▶ _Problem statement_
Would you please return the lines of the entries below starting at the line that has "a, b = a.bitcast(F32), b.bitcast(F32)" and ending at the line that has "bank = free_bank(g, parity, step)", both included, exactly as they are?
(Dataset extract begins)
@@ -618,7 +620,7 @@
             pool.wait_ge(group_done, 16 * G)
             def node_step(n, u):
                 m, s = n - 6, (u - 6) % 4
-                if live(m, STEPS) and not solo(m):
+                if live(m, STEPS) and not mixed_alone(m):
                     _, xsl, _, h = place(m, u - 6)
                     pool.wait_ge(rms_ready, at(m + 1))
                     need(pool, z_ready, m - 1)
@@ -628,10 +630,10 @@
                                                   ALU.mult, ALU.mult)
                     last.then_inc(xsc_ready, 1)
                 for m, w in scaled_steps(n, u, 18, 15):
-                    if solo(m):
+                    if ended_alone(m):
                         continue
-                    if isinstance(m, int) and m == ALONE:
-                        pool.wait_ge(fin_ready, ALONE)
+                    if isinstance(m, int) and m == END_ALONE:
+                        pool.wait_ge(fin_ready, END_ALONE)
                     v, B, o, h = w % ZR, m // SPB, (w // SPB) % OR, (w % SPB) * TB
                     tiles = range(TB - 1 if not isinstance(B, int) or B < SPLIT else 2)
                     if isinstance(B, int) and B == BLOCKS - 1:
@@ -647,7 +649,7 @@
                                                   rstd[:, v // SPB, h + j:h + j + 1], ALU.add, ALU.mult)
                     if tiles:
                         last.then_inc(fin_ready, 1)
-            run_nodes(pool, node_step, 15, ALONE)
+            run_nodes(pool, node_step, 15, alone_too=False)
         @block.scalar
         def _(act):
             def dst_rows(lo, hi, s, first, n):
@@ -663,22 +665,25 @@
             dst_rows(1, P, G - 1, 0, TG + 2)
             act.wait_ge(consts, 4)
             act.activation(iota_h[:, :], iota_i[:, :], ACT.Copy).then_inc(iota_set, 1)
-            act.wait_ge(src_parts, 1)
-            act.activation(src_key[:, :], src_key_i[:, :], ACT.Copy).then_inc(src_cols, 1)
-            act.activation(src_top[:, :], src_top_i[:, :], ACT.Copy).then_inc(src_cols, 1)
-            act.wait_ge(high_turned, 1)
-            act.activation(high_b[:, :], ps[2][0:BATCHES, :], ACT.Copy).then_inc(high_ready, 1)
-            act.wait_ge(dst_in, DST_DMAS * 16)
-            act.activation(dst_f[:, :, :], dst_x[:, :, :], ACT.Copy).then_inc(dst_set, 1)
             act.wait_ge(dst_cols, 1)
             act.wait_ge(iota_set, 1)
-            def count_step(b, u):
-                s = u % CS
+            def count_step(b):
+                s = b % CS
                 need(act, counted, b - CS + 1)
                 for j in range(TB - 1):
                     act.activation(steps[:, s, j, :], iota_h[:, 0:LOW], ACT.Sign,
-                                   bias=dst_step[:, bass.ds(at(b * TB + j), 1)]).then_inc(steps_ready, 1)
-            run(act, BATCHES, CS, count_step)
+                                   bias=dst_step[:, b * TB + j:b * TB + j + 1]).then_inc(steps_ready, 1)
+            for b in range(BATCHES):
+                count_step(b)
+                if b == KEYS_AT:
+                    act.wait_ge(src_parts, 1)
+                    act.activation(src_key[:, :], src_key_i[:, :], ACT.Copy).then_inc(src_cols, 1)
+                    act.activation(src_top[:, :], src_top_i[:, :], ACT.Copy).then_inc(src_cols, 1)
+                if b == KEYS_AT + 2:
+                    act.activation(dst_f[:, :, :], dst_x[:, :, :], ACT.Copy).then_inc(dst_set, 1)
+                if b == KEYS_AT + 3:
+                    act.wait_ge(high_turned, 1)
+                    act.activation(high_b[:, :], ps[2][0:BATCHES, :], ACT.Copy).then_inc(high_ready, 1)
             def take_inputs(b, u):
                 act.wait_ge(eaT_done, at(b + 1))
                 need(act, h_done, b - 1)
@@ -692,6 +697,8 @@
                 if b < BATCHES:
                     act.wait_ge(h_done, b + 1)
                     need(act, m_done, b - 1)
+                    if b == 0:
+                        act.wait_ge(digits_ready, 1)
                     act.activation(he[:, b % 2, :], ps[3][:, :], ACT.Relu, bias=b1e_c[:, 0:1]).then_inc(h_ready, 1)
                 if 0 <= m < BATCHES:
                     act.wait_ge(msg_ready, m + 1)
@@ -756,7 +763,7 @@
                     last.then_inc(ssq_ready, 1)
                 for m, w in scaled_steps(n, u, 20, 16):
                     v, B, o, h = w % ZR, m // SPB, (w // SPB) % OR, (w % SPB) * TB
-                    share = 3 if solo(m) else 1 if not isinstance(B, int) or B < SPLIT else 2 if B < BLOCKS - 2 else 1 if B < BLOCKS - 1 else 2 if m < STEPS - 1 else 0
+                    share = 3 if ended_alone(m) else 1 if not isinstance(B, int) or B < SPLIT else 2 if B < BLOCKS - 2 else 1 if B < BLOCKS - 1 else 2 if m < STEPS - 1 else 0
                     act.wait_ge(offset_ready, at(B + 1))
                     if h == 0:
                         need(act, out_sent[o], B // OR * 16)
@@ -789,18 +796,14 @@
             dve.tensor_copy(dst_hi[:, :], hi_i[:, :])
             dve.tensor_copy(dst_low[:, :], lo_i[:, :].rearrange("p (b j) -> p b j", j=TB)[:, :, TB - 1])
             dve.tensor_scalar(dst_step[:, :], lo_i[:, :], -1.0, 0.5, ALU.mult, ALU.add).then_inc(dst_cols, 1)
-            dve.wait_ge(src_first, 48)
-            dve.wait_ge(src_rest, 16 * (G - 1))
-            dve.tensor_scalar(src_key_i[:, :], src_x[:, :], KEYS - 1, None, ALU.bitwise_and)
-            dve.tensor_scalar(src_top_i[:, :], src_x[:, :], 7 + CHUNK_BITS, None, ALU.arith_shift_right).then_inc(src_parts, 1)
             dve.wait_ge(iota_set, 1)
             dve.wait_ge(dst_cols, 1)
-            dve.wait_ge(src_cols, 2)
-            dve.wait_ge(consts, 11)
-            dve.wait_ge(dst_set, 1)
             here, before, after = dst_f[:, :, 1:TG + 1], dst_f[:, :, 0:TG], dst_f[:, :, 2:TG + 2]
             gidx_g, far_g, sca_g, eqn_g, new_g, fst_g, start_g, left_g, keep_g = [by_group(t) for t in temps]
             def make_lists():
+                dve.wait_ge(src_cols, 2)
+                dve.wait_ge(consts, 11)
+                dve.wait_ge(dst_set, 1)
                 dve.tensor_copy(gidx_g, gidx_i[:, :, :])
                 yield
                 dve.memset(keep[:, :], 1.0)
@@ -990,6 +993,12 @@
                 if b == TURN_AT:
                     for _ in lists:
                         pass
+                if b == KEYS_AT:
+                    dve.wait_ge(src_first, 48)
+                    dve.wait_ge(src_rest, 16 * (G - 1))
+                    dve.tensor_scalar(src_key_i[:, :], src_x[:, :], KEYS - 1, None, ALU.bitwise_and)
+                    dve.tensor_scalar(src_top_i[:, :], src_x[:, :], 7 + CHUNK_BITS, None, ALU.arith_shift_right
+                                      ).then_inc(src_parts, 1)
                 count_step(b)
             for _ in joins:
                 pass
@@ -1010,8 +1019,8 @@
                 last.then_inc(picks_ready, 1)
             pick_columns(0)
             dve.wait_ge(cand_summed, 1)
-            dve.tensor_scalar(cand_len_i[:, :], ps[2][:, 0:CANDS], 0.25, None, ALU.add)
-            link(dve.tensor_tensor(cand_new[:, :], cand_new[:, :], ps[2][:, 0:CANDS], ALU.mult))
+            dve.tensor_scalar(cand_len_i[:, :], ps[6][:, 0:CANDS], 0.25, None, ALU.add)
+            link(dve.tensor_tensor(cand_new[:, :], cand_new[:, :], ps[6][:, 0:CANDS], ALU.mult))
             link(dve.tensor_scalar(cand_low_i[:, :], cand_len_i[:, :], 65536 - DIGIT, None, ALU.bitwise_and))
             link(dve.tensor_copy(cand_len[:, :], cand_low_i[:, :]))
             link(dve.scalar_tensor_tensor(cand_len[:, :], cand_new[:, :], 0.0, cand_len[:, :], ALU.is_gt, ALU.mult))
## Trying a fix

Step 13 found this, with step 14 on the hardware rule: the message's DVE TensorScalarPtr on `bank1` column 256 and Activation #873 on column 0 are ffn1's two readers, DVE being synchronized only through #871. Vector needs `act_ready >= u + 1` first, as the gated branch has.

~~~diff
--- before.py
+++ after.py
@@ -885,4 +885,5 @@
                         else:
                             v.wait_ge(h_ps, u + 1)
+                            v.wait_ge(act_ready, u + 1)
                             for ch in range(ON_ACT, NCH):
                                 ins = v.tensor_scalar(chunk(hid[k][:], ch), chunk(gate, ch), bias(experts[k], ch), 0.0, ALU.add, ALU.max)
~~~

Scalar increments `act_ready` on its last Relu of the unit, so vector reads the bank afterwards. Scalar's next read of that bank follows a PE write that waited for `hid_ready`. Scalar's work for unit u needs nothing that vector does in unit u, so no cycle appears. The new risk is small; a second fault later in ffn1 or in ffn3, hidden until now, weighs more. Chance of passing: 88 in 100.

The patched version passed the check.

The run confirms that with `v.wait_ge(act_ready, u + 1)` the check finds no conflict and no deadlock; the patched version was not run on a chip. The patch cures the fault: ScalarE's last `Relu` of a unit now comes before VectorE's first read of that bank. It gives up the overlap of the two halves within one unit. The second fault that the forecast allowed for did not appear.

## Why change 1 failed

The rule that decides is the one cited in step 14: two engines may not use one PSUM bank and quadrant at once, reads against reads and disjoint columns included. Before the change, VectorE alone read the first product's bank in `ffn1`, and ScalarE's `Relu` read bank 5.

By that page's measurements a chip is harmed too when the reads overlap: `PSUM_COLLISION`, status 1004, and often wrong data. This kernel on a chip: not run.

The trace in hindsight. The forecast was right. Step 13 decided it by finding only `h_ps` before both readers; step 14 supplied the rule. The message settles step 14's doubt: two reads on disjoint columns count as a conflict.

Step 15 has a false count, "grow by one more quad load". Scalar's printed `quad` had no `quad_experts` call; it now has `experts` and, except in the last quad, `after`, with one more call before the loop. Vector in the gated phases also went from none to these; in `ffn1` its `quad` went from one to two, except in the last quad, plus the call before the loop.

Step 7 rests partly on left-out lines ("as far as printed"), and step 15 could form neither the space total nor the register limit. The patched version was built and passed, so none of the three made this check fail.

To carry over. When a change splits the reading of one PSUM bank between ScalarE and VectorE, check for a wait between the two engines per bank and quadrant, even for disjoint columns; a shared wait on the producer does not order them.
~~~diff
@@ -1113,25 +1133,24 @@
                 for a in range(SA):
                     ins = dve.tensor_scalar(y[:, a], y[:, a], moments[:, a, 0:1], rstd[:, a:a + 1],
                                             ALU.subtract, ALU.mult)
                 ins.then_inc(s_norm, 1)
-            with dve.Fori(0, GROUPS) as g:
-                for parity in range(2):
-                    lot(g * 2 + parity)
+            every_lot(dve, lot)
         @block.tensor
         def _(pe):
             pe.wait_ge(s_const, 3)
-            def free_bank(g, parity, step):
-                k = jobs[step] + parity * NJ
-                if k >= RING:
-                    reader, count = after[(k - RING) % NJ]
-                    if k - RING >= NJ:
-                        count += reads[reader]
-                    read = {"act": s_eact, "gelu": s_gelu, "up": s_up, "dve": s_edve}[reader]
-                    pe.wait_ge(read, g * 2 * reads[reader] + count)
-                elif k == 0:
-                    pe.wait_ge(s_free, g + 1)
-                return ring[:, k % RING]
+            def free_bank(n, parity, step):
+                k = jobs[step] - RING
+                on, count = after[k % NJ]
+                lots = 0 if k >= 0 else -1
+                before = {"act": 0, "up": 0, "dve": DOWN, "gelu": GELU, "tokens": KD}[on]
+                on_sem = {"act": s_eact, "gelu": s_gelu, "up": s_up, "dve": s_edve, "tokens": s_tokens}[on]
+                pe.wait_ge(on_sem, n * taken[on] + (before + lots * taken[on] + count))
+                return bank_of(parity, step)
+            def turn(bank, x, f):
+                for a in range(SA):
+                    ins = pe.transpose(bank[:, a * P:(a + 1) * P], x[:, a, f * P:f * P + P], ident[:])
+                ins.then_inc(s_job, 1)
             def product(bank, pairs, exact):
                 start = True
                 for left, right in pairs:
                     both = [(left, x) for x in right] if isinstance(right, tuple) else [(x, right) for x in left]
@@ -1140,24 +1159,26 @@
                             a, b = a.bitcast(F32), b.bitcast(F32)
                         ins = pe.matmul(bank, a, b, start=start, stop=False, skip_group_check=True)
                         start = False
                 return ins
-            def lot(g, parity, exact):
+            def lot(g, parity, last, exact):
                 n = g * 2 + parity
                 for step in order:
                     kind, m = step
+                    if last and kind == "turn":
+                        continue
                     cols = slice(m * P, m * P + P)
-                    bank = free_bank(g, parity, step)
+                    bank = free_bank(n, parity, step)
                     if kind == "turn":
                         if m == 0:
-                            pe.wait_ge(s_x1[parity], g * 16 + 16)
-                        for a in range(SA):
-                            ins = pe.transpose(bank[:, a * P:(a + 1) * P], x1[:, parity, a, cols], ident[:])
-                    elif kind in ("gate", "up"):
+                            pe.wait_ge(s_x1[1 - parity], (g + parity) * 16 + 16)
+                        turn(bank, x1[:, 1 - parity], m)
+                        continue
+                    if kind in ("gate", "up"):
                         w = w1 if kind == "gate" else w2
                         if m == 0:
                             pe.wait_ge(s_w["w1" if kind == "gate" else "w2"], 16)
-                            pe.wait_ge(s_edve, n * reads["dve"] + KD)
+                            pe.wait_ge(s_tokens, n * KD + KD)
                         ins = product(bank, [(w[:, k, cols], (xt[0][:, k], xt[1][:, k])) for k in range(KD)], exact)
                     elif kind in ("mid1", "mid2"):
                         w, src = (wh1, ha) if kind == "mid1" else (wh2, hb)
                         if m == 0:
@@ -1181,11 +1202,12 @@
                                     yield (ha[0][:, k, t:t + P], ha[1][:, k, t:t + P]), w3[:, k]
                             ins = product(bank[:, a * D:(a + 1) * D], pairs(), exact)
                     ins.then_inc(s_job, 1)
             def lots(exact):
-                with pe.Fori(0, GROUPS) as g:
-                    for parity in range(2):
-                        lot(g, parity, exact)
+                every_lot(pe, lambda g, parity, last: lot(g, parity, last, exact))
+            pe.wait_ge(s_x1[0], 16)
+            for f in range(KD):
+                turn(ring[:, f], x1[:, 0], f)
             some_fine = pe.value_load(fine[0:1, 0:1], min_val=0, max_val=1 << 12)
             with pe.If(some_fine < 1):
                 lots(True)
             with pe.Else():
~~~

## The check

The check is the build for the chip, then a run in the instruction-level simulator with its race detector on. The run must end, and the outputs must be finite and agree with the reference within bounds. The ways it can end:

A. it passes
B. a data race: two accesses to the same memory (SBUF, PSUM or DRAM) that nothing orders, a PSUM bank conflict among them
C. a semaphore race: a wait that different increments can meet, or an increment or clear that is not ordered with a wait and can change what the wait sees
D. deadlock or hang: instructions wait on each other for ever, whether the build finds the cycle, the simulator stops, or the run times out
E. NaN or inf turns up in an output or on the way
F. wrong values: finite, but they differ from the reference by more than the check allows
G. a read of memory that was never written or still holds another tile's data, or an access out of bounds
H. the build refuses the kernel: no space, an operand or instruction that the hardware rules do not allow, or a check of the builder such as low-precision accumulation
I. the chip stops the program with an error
(Dataset extract ends)
▶ _Solved problem_
                             a, b = a.bitcast(F32), b.bitcast(F32)
                         ins = pe.matmul(bank, a, b, start=start, stop=False, skip_group_check=True)
                         start = False
                 return ins
-            def lot(g, parity, exact):
+            def lot(g, parity, last, exact):
                 n = g * 2 + parity
                 for step in order:
                     kind, m = step
+                    if last and kind == "turn":
+                        continue
                     cols = slice(m * P, m * P + P)
-                    bank = free_bank(g, parity, step)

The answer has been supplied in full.